RivingtonHark has co-invested with AnaCap to buy the 540,000 sq ft St John’s Shopping Centre in Liverpool.
You’ve also got the strategy with AnaCap, what else will you be looking to acquire as part of that?
With AnaCap, that’s a value-add strategy. Value add is arguably the hardest to fill because you can look at assets that are throwing o! a high yield and go this is great, I can buy in. But actually there’s a reason it’s a high yield, because the cash flow is haemorrhaging. Also on a value add, you have to find your exit. So buying an asset that actually you ask, in three years time who’s going to buy it? You can’t just think, well, somebody else like me. They’ll want a similar return. So you’ve got to factor the exit yield being roughly the same as the entry yield. It makes it hard and we’ve got to create value. We are looking at things, but we’re not about to announce anything right now.

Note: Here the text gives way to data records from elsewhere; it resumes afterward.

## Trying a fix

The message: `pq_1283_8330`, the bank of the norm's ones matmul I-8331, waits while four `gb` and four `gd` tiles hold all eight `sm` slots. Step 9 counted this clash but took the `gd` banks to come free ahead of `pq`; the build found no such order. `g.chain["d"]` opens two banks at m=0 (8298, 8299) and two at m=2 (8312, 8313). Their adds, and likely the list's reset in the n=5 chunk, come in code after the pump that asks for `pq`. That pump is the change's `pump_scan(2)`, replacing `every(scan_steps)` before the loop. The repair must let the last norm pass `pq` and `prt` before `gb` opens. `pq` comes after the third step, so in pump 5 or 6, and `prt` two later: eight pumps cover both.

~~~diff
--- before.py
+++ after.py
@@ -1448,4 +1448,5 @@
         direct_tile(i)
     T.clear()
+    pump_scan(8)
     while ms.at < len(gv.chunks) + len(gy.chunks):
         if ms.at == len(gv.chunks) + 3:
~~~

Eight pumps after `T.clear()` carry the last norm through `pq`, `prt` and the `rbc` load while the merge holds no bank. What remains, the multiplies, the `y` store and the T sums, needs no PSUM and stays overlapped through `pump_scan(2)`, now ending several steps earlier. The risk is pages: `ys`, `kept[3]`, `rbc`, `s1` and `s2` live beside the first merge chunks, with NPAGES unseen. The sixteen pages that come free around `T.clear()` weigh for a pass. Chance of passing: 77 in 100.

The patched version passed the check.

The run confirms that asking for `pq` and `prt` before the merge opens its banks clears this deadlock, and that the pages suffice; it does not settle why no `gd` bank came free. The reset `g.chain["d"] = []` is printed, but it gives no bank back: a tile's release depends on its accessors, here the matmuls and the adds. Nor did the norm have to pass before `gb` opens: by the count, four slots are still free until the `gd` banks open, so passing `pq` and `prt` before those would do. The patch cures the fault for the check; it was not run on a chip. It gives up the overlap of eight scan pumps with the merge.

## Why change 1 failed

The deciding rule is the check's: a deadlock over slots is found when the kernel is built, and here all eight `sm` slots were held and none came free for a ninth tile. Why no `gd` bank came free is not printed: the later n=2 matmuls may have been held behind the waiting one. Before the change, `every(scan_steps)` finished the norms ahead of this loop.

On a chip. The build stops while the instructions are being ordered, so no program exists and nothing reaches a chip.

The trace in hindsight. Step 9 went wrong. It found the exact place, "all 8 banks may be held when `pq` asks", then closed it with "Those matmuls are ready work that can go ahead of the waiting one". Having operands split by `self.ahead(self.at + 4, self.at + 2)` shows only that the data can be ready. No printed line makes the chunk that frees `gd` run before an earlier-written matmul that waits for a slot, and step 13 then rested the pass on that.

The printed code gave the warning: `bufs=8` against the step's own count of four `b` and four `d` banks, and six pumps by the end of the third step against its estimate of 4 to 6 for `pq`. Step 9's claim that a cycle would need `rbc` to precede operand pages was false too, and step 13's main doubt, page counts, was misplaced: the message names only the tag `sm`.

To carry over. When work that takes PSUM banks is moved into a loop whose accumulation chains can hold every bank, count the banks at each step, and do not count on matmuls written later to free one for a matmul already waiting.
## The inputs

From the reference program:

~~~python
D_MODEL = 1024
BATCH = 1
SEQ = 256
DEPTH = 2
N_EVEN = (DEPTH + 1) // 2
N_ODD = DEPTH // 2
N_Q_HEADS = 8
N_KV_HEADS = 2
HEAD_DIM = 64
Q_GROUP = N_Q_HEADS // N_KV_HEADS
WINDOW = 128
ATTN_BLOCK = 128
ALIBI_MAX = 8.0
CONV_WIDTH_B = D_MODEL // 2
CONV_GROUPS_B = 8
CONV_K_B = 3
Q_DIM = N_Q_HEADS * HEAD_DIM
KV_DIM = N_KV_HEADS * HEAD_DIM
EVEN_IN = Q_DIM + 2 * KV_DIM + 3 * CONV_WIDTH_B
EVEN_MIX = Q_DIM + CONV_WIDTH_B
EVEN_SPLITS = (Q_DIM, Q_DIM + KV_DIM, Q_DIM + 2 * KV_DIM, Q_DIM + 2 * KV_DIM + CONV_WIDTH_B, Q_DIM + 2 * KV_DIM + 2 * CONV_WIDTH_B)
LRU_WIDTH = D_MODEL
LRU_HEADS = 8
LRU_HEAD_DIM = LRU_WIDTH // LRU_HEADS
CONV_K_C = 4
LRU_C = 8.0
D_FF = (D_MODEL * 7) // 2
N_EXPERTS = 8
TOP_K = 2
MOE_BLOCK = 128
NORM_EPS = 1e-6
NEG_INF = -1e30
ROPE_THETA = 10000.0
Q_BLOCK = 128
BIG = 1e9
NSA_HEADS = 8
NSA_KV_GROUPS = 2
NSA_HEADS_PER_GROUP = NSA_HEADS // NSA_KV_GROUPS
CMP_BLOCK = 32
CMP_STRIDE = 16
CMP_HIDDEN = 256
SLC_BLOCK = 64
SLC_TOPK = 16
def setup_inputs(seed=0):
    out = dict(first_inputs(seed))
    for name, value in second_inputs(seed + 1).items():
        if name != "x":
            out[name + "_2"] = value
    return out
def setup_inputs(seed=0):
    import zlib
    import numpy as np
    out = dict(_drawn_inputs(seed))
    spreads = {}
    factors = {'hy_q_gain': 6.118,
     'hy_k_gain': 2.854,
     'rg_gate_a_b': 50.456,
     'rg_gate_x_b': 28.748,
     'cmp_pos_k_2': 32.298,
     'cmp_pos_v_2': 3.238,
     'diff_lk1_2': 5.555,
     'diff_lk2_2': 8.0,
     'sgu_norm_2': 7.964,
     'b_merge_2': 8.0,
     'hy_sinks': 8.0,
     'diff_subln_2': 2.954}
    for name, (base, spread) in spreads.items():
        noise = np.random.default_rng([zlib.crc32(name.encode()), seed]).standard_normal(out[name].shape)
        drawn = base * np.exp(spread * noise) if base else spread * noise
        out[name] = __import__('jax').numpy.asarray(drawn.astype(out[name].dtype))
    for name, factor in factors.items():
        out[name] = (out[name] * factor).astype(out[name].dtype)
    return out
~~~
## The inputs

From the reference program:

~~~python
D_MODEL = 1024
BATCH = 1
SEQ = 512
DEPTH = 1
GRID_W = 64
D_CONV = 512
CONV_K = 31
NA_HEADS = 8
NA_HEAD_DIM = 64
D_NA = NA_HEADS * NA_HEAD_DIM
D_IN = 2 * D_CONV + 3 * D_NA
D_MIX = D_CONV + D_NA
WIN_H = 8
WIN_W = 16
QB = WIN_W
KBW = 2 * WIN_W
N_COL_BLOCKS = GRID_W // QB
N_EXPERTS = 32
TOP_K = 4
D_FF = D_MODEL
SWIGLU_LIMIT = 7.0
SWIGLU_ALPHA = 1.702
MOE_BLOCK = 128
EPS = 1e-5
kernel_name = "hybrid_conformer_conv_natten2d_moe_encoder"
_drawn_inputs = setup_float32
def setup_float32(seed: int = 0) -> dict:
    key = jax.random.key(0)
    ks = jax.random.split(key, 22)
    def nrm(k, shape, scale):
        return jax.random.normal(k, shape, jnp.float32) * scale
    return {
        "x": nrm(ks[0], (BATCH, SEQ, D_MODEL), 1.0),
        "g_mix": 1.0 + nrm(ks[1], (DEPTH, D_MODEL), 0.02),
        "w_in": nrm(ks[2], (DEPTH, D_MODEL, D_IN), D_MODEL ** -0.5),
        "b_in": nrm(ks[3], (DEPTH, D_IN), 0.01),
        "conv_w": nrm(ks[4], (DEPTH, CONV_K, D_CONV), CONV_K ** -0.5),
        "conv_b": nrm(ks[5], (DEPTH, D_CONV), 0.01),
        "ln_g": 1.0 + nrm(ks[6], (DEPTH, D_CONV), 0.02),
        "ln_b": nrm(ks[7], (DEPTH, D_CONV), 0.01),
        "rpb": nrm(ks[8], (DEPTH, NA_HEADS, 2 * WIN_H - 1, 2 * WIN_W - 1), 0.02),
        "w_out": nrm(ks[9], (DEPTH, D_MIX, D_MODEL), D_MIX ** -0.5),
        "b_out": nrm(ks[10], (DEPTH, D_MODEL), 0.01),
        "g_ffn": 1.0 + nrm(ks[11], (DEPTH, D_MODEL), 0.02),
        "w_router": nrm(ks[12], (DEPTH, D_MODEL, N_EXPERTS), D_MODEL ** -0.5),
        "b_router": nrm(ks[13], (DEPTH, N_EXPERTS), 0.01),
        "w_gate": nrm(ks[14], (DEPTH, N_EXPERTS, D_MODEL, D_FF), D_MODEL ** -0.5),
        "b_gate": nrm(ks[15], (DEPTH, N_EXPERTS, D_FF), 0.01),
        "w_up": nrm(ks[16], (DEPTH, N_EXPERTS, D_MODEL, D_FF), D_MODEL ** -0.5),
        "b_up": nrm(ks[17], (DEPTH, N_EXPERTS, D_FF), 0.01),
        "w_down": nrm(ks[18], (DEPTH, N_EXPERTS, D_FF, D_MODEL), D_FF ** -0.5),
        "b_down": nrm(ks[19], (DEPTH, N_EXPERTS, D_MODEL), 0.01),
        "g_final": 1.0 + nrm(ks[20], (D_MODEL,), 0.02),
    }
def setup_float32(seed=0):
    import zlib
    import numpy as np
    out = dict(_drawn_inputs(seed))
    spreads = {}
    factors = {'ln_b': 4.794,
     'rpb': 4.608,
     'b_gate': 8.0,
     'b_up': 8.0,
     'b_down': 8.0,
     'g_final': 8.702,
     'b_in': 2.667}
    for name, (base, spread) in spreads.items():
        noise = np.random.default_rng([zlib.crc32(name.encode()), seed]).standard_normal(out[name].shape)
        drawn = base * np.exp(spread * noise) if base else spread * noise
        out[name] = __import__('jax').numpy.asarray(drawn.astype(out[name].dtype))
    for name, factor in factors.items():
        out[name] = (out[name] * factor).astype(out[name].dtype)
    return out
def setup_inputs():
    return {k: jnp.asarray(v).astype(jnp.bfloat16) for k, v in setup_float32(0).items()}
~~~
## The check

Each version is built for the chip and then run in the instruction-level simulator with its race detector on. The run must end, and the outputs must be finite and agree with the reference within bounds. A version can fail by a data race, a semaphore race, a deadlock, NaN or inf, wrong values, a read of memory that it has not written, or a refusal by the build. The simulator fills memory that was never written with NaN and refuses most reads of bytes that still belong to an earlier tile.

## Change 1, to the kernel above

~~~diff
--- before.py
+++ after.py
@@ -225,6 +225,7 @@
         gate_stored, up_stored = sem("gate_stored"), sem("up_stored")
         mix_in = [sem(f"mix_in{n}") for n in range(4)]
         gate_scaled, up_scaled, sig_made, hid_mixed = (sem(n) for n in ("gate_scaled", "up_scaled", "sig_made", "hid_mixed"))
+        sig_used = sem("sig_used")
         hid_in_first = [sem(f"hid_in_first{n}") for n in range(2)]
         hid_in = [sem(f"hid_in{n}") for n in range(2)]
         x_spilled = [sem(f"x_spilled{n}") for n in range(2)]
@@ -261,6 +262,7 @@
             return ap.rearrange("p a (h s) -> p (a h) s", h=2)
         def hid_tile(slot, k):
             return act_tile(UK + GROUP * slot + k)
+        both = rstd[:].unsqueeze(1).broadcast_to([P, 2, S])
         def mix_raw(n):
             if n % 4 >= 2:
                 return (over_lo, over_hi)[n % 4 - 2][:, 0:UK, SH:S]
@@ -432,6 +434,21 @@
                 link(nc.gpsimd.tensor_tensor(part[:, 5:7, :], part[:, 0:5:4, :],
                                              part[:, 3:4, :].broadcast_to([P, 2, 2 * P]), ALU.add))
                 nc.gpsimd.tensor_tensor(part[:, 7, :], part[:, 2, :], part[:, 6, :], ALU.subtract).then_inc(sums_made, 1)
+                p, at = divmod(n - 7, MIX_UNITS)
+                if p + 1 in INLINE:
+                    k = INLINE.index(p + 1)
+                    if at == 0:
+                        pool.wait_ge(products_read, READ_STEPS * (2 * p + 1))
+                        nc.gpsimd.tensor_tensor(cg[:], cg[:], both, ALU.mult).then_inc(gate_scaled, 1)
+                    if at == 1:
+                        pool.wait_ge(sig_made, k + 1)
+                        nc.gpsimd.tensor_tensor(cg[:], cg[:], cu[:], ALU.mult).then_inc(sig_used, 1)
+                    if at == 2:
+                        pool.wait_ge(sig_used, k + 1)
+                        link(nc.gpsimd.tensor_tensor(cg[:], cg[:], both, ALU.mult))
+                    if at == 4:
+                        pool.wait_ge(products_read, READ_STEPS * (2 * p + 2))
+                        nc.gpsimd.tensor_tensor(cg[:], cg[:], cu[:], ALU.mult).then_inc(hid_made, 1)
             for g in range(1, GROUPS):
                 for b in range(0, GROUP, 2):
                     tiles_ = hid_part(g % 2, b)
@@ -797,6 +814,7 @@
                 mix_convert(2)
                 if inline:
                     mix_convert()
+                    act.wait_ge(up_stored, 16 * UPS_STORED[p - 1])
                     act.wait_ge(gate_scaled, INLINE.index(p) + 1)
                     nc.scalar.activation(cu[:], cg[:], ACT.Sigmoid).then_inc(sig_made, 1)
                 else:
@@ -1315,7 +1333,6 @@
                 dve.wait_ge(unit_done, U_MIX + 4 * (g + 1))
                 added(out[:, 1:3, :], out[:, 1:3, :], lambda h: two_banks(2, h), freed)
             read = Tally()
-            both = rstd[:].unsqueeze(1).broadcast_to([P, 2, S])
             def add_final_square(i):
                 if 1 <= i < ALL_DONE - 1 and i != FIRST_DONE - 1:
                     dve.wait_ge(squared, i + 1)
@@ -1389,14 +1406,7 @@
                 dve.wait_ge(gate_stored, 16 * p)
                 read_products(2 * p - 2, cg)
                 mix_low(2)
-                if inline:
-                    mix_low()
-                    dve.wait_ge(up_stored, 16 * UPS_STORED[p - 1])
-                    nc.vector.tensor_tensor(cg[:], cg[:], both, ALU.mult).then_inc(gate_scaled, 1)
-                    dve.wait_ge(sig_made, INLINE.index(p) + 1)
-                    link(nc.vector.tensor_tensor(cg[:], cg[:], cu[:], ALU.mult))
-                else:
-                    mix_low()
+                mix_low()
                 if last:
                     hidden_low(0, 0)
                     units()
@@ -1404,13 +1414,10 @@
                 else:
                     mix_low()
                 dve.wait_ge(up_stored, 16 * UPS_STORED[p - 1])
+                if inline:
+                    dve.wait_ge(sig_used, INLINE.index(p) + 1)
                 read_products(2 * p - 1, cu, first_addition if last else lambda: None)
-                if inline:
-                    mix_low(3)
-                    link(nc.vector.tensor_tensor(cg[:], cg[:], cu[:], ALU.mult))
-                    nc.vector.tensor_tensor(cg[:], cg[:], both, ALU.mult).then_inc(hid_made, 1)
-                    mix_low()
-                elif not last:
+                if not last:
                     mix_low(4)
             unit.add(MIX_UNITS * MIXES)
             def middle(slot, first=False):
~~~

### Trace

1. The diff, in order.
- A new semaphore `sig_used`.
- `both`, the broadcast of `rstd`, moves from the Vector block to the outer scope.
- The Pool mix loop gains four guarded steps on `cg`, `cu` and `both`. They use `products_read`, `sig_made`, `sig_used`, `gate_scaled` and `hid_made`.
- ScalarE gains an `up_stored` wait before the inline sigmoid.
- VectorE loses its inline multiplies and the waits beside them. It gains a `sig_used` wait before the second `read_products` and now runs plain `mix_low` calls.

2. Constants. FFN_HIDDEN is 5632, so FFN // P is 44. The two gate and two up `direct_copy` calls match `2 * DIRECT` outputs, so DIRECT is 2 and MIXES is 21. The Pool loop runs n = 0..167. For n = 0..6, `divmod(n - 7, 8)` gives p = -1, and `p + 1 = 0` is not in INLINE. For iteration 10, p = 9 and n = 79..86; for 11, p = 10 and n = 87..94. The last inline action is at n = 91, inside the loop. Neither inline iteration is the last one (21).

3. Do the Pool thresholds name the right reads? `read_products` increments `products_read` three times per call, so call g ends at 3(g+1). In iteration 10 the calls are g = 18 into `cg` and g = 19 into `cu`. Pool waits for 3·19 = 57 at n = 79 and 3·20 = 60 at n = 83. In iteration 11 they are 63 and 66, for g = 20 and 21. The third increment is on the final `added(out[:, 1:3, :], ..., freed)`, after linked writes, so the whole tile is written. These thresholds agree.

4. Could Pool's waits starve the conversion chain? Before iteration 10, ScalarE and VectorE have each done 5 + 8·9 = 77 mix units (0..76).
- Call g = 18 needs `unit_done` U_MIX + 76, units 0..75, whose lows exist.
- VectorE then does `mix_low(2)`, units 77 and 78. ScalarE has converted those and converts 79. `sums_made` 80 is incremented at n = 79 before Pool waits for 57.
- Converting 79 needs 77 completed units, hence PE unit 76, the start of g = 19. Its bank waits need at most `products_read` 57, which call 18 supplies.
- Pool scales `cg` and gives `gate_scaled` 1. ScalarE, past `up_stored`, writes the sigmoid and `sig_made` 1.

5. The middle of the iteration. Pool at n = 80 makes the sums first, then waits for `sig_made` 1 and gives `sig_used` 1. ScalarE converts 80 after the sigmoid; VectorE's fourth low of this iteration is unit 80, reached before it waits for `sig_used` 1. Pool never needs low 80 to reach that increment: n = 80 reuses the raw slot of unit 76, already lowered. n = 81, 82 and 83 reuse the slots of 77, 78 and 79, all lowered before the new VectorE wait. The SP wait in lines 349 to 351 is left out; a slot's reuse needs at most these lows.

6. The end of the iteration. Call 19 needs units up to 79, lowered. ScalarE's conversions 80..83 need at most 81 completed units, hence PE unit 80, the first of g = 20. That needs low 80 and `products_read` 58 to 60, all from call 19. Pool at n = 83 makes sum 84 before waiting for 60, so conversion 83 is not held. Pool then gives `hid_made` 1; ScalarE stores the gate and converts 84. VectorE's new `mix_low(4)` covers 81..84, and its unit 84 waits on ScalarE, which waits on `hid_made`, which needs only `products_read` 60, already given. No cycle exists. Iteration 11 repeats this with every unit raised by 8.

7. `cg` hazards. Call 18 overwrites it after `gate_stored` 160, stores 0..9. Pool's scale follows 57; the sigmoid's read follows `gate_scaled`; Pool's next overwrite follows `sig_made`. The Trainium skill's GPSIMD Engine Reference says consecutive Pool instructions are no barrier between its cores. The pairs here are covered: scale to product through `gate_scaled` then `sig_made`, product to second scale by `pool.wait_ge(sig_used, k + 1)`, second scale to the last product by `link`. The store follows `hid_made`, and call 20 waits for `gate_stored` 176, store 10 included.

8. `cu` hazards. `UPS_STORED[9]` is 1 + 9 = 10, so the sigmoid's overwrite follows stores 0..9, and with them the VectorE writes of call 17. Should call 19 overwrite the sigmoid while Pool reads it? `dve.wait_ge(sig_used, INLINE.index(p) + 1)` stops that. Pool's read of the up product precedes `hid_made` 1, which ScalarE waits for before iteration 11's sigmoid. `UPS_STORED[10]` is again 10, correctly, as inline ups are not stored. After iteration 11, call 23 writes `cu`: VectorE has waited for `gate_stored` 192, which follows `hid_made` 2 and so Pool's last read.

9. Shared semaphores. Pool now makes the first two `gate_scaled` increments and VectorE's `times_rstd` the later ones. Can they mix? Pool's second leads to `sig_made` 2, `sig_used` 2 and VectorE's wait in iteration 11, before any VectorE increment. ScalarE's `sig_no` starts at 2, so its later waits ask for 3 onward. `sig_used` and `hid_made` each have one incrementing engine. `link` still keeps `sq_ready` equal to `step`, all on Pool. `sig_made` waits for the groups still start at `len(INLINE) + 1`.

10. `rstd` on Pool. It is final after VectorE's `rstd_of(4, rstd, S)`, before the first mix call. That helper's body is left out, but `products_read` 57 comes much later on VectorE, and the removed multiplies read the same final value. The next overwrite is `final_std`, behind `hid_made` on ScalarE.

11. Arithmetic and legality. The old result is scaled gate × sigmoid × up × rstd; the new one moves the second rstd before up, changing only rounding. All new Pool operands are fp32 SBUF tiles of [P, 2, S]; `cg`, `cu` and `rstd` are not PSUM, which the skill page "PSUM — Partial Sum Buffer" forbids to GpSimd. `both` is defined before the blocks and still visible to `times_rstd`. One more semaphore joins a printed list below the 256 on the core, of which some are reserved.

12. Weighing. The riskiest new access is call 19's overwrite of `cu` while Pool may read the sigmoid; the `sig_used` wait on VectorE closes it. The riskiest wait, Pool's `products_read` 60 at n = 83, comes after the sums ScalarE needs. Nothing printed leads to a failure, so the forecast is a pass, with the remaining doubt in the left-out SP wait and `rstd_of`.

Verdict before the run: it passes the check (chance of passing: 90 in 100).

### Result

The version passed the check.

What are the risks or potential thunder clouds in terms of the retail market at the moment? What do savvy investors and asset managers need to be aware of?
It is making sure that you think of the retailers. There’s a need for retail space where people continue shopping there because they want to shop there. I’ve said this before, it’s 2008/9, the mass use of the smartphone, which is what triggered it. Prior to that, if we wanted to go and buy things, we had to go to shops to do it. Since then, we go to shops if we want to go. So, that switch from “have to” to “want” encapsulates everything I’ve just been saying. Convenience locations will continue to function, because they’re convenient. They’re easy. They’re transport length or they’re local. They might look pretty grotty, but they’re convenient. They’ll carry on. Fashion is where it becomes risky because you’ve got locations where people will ask, why do I want to go into that town to shop for fashion? It’s not a nice town, that’s the only reason I’m going in there, and actually I can do that somewhere else that’s better. Those places I’d be very nervous about. Hence we like Leeds because people go to Leeds because it’s a great place to go. It’s a great day out.